What do you know about the Russian double-tap strike strategy being used in Ukraine?
Russia has been accused of attacking Ukrainian cities since the first days of the war and those accusations have included more alarming indictments from Ukraine that suggest Moscow has purposefully used a double-tap strategy in some of its attacks. But what does this mean? Let's look at one recent attack.
On April 3rd, Russia attacked the Ukrainian city of Kharkiv with a swarm of drones but it was a strike unlike the others that the region had seen in preceding months. Moscow struck the city with a second attack just as rescue workers arrived to help the injured and wounded.
Three rescue workers were killed in the assault according to a BBC News report at the time, which was less than the four who were killed and twenty wounded in a similar attack that happened only a few days later in another Ukrainian city on April 5th.
Moscow attacked Zaporizhzhia with missiles and then fired two more at the city when its rescue workers arrived at the scene of the first strikes. This type of attack is known as a double-tap strike and Russia has allegedly used these types of strikes on Ukrainian targets for quite a while.
The double-tap strike attack is exactly what it sounds like, a strike that includes at least two attacks separated by enough time to make the follow-up attack as fatal as possible according to The Kyiv Independent.
The Kyiv Independent reported double-tap strikes are a war crime but Moscow has made extensive use of this military tactic in Ukraine. Reports indicate that Russian forces have been employing double-tap strikes against Ukrainian cities as early as March 2022.
In April 2022, the Organization for Security and Co-operation in Europe (OSCE) issued a report on Russian violations of humanitarian and international law, which referenced a Russian double-tap. strike on Kharkiv on March 1st, 2022.
The report revealed Russia used a Kalibr-class cruise missile to strike the Kharkiv regional administration building. Roughly Five to seven minutes after rescue workers arrived at the scene of the missile strike, a second strike hit the building.

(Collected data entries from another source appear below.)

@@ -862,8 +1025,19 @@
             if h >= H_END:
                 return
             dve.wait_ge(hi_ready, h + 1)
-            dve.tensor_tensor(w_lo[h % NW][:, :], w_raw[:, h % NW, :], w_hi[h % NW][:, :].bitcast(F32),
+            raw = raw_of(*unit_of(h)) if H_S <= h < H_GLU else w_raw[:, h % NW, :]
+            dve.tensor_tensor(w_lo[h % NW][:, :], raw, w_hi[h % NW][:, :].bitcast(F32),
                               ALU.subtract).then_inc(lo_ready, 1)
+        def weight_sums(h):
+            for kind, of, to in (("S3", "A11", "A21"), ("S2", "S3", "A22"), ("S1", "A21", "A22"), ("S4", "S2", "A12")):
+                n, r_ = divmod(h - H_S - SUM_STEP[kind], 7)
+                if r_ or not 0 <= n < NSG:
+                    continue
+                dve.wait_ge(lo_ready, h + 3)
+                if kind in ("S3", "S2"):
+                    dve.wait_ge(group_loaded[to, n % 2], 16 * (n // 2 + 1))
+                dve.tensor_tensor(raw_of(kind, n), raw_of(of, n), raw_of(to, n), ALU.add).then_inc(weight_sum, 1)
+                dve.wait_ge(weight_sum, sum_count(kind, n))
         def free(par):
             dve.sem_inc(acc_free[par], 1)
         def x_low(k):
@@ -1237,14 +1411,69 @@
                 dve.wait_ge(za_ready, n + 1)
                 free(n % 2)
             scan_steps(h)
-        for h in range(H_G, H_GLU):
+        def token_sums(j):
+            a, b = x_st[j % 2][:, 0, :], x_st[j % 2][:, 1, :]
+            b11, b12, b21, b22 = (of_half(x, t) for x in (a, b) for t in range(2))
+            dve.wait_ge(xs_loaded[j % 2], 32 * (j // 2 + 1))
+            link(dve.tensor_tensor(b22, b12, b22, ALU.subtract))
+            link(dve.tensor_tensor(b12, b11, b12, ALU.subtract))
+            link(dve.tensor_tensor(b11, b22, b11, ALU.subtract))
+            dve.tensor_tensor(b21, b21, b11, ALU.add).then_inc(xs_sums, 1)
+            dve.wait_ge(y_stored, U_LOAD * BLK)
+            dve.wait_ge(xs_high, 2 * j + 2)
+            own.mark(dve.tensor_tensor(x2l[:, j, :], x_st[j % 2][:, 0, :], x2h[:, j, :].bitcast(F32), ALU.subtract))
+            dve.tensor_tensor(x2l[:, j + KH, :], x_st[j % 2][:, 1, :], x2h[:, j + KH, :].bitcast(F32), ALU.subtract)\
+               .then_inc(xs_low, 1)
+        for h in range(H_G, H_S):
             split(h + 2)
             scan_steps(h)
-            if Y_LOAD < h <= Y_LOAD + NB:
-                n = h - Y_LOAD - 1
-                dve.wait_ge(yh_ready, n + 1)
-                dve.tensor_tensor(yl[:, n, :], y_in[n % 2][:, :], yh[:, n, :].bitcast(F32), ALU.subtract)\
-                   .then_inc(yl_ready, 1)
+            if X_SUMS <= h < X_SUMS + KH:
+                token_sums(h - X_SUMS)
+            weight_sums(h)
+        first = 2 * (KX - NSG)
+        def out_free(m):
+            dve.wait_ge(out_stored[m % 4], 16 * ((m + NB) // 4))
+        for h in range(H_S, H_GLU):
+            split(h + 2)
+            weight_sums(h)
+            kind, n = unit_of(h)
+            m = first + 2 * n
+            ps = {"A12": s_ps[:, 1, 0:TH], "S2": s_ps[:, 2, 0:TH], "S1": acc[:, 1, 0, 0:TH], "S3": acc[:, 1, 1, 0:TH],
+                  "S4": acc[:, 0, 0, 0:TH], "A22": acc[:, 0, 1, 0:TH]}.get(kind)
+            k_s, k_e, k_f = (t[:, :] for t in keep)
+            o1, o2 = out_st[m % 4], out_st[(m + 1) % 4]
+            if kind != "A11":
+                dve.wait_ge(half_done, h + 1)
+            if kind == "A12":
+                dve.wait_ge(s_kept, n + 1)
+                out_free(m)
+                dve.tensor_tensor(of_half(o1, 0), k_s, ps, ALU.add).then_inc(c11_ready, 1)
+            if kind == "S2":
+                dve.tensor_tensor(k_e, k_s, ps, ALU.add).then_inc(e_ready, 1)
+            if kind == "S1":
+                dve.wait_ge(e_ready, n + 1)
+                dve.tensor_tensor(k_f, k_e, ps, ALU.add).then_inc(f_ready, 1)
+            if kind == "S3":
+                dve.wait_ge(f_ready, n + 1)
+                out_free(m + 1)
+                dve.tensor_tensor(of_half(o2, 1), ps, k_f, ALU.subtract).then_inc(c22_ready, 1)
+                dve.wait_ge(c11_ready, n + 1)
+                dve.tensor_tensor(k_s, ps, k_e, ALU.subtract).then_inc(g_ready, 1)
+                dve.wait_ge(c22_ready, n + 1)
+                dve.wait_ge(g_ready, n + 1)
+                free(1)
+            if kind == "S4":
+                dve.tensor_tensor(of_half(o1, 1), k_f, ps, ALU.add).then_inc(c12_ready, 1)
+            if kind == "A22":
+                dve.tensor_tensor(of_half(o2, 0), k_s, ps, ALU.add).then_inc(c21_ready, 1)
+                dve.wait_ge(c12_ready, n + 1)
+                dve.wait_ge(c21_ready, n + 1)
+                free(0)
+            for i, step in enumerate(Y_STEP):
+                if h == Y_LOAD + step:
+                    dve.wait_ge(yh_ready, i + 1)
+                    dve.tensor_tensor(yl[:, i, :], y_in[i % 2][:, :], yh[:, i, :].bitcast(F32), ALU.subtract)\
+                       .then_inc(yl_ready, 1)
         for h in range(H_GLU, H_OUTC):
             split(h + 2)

While the attack on Kharkiv may have been one of the first recorded double-tap strikes in Ukraine, it wasn’t the last. Several cities and towns have been the victims of double-tap strikes from Odesa and Kharkiv to Zaporizhzhia and Pokrovsk.
Russian forces had reportedly killed at least 90 Ukrainian emergency responders since that time and 350 had been wounded in its double-strike attacks since April 2022 according to one U.S. official.
"In March and April alone, Russia’s iterative attacks hitting first responders killed nearly 30 rescue workers in Odesa, Kharkiv, and Zaporizhzhia and wounded more than 20," the acting U.S. envoy to OSCE Tim Hanway wrote in a statement in April about Ukraine's double-tep strike casualty statistics in 2024.
“International humanitarian law requires all parties to an armed conflict to distinguish between civilians and combatants and between civilian and military objectives,” Hanway added. “It prohibits deliberate or direct attacks against civilians and civilian objects.”
Hanway went on to note that Russia has violated international humanitarian law with its double-tap strikes and wrote Russia cannot be allowed to continue impunity. “Russia’s merciless campaign against Ukraine’s civilians must stop.”
However, Russia has only been increasing its double-tap strikes according to Oleksandr Khorunzhy, a spokesperson for Ukraine's State Emergencies Service DSNS, who talked about the tactics used with BBC News’ Vitaly Shevchenko.
"Unfortunately, the tactic of double-tapping has been used increasingly often recently,” Khorunzhy said. “They know perfectly well what they're doing, and not just to rescuers, police officers, utility workers or medics. This affects ordinary civilians.”
"I can't wrap my head around this, it's just inhuman," Khorunzhy continued. "They see perfectly well that unarmed rescuers are the first to arrive at the sites of their attacks.” Unfortunately, the deadly attacks are likely to continue.
The Kyiv Independent noted that Russian use of double-tap strikes may be linked to an attempt by Moscow to weaken Ukrainian morale after more than two years of full-scale war and as a means to further damage the country's critical infrastructure.